Como le sucedía al cautivo Sísifo, mi vida es un péndulo
de dos circunstancias: el esfuerzo tremendo de subir la montaña, remontando
piedras, con ilusión o al menos con esperanza; y la decepción de verlas rodar
por la pendiente: esfuerzo vano, ladera desgarrada.
Esos dos momentos, que se
preparan el uno al otro, son a la vez terriblemente independientes, y dan la
impresión de corresponder a dos estados o personalidades distintos, con sus
propios ritos y su propio lenguaje: la fase heroica y la fase depresiva.

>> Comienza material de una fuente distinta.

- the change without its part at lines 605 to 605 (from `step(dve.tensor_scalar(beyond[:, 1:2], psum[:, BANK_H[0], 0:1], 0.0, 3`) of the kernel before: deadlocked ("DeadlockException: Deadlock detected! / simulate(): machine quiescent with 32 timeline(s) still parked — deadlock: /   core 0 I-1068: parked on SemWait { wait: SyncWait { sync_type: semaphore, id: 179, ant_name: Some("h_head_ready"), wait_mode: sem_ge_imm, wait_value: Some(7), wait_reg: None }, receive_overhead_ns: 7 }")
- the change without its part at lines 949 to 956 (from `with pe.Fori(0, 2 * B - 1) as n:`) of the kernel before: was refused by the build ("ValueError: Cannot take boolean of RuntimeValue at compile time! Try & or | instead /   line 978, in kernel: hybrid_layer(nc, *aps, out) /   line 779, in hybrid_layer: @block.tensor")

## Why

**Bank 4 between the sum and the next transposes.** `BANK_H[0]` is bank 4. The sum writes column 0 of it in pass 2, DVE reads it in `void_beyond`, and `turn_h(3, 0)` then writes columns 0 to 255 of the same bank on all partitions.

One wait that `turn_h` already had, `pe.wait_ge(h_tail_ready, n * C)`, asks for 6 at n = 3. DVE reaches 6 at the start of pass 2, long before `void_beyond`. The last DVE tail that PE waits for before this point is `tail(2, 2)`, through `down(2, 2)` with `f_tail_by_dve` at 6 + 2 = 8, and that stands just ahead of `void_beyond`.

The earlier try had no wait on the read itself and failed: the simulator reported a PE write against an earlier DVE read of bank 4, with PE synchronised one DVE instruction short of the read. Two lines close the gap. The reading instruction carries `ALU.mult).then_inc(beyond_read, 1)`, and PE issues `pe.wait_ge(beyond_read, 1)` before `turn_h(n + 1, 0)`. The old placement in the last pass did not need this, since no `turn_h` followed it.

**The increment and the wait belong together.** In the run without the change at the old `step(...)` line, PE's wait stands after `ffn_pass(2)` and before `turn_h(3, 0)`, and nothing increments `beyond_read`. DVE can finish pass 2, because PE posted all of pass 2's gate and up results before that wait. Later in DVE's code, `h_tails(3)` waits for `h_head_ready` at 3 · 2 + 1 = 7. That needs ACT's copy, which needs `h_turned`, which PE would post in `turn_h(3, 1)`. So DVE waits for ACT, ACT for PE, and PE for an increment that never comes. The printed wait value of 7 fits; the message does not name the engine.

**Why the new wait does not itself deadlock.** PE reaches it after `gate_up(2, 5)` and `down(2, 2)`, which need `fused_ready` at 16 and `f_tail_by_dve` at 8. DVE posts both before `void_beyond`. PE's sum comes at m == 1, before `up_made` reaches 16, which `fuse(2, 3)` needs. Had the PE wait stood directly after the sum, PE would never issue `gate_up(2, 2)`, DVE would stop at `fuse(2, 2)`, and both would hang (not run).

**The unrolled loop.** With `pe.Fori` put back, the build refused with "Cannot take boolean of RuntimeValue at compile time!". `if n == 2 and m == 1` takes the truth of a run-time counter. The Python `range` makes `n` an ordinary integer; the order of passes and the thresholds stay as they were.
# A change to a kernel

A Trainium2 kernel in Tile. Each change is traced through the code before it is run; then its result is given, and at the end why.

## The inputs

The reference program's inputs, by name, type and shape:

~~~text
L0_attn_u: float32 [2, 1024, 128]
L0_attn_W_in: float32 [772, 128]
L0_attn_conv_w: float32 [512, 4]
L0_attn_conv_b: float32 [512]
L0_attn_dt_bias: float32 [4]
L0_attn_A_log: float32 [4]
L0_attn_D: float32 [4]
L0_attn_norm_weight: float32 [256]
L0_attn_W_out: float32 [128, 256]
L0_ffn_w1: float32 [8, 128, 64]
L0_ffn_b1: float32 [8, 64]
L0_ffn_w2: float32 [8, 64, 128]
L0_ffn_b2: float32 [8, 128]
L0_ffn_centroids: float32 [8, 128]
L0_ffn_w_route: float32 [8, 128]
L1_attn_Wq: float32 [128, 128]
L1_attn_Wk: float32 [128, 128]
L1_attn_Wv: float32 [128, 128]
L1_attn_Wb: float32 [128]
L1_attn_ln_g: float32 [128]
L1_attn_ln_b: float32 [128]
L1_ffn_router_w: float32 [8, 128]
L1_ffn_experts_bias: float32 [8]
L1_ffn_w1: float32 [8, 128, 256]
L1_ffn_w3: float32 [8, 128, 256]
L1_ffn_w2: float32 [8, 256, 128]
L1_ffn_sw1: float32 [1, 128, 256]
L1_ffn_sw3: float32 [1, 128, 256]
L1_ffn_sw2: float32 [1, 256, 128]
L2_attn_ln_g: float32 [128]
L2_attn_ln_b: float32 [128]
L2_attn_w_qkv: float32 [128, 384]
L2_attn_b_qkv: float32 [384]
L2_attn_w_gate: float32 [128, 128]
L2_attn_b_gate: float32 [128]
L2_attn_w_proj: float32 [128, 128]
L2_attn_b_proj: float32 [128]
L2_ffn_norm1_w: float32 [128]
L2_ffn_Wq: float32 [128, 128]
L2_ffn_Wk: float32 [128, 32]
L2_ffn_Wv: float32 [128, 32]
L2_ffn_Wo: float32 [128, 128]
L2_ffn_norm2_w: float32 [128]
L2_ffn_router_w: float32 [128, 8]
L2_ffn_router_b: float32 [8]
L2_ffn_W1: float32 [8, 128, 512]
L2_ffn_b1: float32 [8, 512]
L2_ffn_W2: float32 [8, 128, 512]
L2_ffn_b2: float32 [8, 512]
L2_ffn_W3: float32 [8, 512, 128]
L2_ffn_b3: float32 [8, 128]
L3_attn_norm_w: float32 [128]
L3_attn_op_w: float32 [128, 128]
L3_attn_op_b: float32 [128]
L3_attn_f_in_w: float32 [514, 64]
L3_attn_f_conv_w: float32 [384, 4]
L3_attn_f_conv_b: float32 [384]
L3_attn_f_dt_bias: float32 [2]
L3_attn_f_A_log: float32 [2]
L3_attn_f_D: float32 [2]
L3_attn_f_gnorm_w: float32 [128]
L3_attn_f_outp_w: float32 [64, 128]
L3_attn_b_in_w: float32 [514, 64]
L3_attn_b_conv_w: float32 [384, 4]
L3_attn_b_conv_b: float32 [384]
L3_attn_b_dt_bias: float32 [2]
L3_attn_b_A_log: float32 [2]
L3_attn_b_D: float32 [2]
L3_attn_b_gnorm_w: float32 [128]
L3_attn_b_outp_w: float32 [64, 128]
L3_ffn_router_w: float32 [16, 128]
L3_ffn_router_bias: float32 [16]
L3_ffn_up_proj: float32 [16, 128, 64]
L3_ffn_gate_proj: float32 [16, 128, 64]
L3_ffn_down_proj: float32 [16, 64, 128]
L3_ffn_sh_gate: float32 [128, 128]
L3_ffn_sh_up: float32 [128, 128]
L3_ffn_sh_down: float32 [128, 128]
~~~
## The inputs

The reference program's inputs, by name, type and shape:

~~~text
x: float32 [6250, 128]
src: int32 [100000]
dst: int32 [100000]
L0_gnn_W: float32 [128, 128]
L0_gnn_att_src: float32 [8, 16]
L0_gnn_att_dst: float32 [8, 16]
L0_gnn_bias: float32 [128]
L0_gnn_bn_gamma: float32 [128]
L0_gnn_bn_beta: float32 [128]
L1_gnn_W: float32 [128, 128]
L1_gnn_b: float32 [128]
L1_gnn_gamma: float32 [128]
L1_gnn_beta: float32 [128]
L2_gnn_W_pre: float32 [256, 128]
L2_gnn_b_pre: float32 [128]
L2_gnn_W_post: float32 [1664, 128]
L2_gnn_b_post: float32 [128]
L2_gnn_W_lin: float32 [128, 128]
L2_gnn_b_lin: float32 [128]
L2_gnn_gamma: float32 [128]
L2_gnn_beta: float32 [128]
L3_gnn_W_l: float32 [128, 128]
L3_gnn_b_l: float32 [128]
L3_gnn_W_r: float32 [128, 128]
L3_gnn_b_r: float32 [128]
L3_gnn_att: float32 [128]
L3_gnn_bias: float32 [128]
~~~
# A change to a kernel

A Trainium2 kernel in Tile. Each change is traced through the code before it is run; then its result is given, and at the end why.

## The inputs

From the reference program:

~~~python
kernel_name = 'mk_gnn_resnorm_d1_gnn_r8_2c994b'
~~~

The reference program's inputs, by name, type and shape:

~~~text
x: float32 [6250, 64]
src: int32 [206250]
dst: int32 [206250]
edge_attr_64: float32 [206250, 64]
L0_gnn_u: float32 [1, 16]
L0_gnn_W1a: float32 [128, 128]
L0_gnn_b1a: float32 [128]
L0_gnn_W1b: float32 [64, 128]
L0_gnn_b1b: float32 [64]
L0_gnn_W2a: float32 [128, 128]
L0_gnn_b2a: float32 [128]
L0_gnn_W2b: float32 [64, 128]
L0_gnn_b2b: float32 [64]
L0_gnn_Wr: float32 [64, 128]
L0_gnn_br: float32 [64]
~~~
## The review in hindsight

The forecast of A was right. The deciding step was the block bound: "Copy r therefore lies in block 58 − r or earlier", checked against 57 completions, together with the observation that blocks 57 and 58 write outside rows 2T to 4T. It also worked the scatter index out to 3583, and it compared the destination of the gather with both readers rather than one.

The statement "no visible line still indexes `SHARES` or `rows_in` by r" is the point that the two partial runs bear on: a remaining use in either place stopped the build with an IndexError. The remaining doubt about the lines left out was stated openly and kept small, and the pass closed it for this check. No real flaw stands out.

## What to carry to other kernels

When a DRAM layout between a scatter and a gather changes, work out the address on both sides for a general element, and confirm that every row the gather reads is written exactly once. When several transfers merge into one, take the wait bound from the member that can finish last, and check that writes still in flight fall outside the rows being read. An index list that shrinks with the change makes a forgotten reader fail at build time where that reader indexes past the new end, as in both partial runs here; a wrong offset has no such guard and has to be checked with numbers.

Durante el tránsito por una parezco no tener nada que ver con la otra, me posee
en exclusiva. En la fase heroica soy todo inflación, energía y esfuerzo; no
necesito filosofía ni refugio; me como el mundo. En la fase depresiva soy
incapaz de moverme, me ensaño conmigo mismo y con los otros, abandono a medias
mis proyectos y rumio y rumio en largas ausencias, derivas en blanco y escritos
autocompasivos.
Así fui siempre. Pero diría
que ahora ya no me dejo arrastrar tan fácilmente. Los años no me han hecho más
fuerte, ni más sabio; sencillamente me han cansado: el péndulo no llega tan
lejos en sus oscilaciones. Los extremos me resultan fastidiosos y poco convincentes:
soy más escéptico con los entusiasmos y más flemático con las angustias. Sísifo
ya no corre como antes.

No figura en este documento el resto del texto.